Single by Demi Lovato featuring Cher Lloyd

from the album Demi
- Released: May 20, 2014
- Studio: Kinglet Studios (Stockholm, Sweden); Chalice Studios (Los Angeles, California);
- Genre: Dance-pop
- Length: 3:21
- Label: Hollywood
- Songwriters: Demi Lovato; Carl Falk; Savan Kotecha; Rami Yacoub; Cher Lloyd;
- Producers: Carl Falk; Rami Yacoub;

Demi Lovato singles chronology
| "Somebody to You" (2014) | "Really Don't Care" (2014) | "Up" (2014) |

Cher Lloyd singles chronology
| "Sirens" (2014) | "Really Don't Care" (2014) | "4U" (2018) |

Music video
- "Really Don't Care" on YouTube

= Really Don't Care =

2014 single by Demi Lovato

"Really Don't Care" is a song by American singer Demi Lovato, featuring English singer Cher Lloyd. The song was released on May 20, 2014, as the fourth and final single from the former's fourth studio album Demi (2013). Both of them co-wrote the track with Savan Kotecha and its producers Carl Falk and Rami Yacoub. "Really Don't Care" has been certified 2× platinum by Recording Industry Association of America (RIAA).

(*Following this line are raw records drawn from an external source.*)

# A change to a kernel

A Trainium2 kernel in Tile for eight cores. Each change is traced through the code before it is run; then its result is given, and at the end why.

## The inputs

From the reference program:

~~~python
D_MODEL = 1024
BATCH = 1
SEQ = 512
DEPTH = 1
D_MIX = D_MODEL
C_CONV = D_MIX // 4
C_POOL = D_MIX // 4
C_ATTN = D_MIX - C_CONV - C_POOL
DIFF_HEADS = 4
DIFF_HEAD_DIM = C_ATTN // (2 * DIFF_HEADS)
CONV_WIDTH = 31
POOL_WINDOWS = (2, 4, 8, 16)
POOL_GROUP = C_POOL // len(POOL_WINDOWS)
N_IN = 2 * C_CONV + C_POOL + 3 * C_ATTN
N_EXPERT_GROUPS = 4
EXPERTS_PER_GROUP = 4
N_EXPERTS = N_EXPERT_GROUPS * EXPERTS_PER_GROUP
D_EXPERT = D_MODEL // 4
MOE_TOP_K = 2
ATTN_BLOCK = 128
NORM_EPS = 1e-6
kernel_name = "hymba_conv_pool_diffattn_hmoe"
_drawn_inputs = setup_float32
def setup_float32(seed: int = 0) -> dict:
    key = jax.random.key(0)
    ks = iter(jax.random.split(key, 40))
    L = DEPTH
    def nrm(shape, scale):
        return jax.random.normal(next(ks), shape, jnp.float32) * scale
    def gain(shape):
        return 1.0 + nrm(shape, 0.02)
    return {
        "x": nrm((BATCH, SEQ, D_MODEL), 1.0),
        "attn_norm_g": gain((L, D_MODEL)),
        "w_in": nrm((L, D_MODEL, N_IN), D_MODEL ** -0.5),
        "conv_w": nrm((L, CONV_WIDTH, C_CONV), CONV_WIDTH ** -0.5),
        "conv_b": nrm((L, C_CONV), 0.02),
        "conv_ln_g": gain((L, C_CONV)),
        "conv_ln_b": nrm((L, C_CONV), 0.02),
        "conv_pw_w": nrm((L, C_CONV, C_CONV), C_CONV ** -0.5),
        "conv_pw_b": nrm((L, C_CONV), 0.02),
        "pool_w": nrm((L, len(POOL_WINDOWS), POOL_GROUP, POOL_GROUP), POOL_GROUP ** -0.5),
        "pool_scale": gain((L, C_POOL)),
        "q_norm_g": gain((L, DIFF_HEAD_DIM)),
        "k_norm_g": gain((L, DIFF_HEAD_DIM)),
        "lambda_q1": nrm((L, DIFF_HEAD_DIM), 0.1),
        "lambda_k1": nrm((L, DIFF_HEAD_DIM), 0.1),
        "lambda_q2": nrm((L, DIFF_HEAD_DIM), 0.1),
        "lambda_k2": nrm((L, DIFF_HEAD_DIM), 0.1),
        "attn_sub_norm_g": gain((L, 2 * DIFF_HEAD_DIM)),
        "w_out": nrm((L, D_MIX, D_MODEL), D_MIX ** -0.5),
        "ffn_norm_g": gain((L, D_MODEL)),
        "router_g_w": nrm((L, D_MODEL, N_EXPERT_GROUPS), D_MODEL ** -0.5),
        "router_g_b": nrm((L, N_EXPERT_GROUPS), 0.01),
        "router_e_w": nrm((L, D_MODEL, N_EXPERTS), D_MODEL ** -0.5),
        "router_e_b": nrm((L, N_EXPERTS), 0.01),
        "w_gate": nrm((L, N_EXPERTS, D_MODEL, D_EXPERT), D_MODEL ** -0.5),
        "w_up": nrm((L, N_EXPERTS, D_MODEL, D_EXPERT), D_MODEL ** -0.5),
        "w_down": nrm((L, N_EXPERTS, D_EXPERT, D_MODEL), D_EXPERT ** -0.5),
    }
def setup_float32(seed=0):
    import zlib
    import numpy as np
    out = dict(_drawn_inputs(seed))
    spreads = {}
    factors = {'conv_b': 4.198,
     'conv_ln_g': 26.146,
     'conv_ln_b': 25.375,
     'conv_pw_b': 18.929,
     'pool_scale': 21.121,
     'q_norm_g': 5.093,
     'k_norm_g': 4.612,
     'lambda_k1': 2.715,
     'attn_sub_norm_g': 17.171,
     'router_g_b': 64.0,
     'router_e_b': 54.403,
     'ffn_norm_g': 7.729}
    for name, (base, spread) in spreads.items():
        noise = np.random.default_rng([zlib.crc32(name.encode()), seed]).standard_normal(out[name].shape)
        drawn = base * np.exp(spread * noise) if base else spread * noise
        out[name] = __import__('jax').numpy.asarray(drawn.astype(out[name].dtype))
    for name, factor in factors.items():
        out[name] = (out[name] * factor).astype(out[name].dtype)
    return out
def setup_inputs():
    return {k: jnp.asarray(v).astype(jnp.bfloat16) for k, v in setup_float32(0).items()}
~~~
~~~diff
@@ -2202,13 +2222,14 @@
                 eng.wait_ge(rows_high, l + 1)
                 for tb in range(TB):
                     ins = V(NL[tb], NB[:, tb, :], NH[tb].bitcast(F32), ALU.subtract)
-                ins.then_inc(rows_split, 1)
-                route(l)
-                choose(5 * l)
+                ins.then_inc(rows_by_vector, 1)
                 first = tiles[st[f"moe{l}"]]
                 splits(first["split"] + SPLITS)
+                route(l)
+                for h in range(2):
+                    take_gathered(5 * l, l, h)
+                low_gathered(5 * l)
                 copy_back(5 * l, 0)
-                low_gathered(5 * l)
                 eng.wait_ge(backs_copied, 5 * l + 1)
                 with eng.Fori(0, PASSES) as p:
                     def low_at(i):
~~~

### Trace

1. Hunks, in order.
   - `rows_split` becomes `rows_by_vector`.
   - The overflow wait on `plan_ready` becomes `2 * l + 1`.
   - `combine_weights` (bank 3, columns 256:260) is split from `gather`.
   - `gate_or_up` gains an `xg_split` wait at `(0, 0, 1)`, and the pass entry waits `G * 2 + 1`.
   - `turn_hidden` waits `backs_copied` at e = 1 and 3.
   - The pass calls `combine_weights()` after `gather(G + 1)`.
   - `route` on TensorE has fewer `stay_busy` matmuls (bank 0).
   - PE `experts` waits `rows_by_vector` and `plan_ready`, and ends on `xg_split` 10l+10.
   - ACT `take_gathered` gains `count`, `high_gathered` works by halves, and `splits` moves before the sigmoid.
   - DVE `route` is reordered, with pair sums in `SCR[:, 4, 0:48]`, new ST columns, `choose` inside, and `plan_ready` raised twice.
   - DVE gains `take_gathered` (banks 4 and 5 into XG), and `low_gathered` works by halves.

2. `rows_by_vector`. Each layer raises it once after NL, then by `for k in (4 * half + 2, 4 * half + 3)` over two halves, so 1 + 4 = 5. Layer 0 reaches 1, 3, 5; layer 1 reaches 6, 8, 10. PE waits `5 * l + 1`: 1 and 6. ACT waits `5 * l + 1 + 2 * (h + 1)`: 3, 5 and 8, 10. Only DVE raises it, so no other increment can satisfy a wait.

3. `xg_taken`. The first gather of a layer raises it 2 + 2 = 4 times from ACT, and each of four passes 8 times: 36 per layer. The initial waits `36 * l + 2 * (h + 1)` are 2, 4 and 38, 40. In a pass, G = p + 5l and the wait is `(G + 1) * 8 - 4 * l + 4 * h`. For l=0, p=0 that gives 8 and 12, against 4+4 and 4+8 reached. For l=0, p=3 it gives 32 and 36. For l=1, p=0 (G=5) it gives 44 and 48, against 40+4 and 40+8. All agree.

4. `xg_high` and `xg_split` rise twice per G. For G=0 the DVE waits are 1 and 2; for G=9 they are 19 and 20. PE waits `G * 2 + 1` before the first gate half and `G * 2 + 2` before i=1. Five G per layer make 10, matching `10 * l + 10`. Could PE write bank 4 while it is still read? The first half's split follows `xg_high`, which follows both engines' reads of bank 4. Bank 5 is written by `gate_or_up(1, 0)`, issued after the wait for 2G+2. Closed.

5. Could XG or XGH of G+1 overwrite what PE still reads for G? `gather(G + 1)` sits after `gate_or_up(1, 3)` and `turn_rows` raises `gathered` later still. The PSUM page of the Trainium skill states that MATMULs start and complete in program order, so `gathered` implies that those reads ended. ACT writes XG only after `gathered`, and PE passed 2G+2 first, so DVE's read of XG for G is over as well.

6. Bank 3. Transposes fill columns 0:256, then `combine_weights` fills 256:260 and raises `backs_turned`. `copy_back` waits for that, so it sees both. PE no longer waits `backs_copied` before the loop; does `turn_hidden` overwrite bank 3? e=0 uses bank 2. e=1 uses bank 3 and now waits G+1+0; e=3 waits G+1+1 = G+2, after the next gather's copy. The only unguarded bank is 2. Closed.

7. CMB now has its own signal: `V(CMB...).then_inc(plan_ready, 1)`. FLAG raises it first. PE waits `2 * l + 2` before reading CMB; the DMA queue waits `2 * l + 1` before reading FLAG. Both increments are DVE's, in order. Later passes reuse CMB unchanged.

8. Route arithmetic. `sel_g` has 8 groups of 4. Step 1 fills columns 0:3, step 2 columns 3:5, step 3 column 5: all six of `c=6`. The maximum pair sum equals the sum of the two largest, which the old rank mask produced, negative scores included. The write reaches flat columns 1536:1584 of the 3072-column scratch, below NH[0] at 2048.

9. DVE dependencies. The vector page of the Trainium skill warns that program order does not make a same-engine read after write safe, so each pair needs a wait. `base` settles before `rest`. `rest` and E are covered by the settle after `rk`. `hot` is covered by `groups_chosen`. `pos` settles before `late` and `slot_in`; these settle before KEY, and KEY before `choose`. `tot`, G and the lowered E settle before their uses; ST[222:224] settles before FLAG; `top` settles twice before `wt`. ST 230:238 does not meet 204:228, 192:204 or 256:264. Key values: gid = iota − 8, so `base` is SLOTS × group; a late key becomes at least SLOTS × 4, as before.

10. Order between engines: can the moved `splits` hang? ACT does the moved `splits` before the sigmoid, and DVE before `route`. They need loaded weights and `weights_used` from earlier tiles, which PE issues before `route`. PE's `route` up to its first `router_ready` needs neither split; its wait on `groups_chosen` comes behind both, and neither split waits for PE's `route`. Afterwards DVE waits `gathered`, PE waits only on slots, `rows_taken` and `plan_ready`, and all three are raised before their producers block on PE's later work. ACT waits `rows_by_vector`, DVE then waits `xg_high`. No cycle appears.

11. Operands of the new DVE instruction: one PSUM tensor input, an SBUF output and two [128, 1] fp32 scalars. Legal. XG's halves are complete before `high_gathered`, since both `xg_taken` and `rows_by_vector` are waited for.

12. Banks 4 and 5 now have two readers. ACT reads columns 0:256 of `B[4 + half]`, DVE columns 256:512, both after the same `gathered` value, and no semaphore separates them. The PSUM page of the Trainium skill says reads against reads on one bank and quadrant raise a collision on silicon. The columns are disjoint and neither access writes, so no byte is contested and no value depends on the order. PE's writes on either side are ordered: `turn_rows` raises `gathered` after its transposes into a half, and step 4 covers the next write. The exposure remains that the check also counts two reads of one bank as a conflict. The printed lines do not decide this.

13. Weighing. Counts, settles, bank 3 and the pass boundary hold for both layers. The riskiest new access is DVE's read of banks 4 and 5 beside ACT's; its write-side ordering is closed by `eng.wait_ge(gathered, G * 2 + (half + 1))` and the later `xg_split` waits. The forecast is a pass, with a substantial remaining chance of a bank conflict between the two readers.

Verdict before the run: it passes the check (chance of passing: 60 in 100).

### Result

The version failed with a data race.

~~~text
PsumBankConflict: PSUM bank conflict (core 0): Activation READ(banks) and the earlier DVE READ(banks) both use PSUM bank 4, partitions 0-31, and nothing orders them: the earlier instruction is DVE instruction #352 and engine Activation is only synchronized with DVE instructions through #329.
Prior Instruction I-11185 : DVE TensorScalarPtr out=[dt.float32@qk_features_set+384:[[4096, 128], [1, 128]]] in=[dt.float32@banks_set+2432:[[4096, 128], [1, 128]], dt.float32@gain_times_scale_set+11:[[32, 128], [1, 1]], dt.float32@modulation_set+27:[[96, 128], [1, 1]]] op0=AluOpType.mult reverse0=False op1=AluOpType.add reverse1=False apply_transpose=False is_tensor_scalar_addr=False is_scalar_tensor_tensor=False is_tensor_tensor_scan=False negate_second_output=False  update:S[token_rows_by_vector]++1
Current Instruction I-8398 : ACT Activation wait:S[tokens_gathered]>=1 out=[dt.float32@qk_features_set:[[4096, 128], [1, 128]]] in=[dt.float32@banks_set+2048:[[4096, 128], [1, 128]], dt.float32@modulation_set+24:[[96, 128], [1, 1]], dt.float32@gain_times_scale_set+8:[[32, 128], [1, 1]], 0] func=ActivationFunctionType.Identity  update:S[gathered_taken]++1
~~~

It is Lovato's third number one on the US Dance chart. The track reached the top 10 in Israel as well as the top 30 in Canada, Slovakia, and the United States.

== Composition ==
"Really Don't Care" is an uptempo dance-pop song, with influences of bubblegum pop, that runs for three minutes and twenty-one seconds. Lloyd makes a brief appearance during the bridge. Lyrically, the song is a message of defiance to a former lover, with Lovato confidently singing such lines as, "Even if the stars and moon collide, I never want you back into my life."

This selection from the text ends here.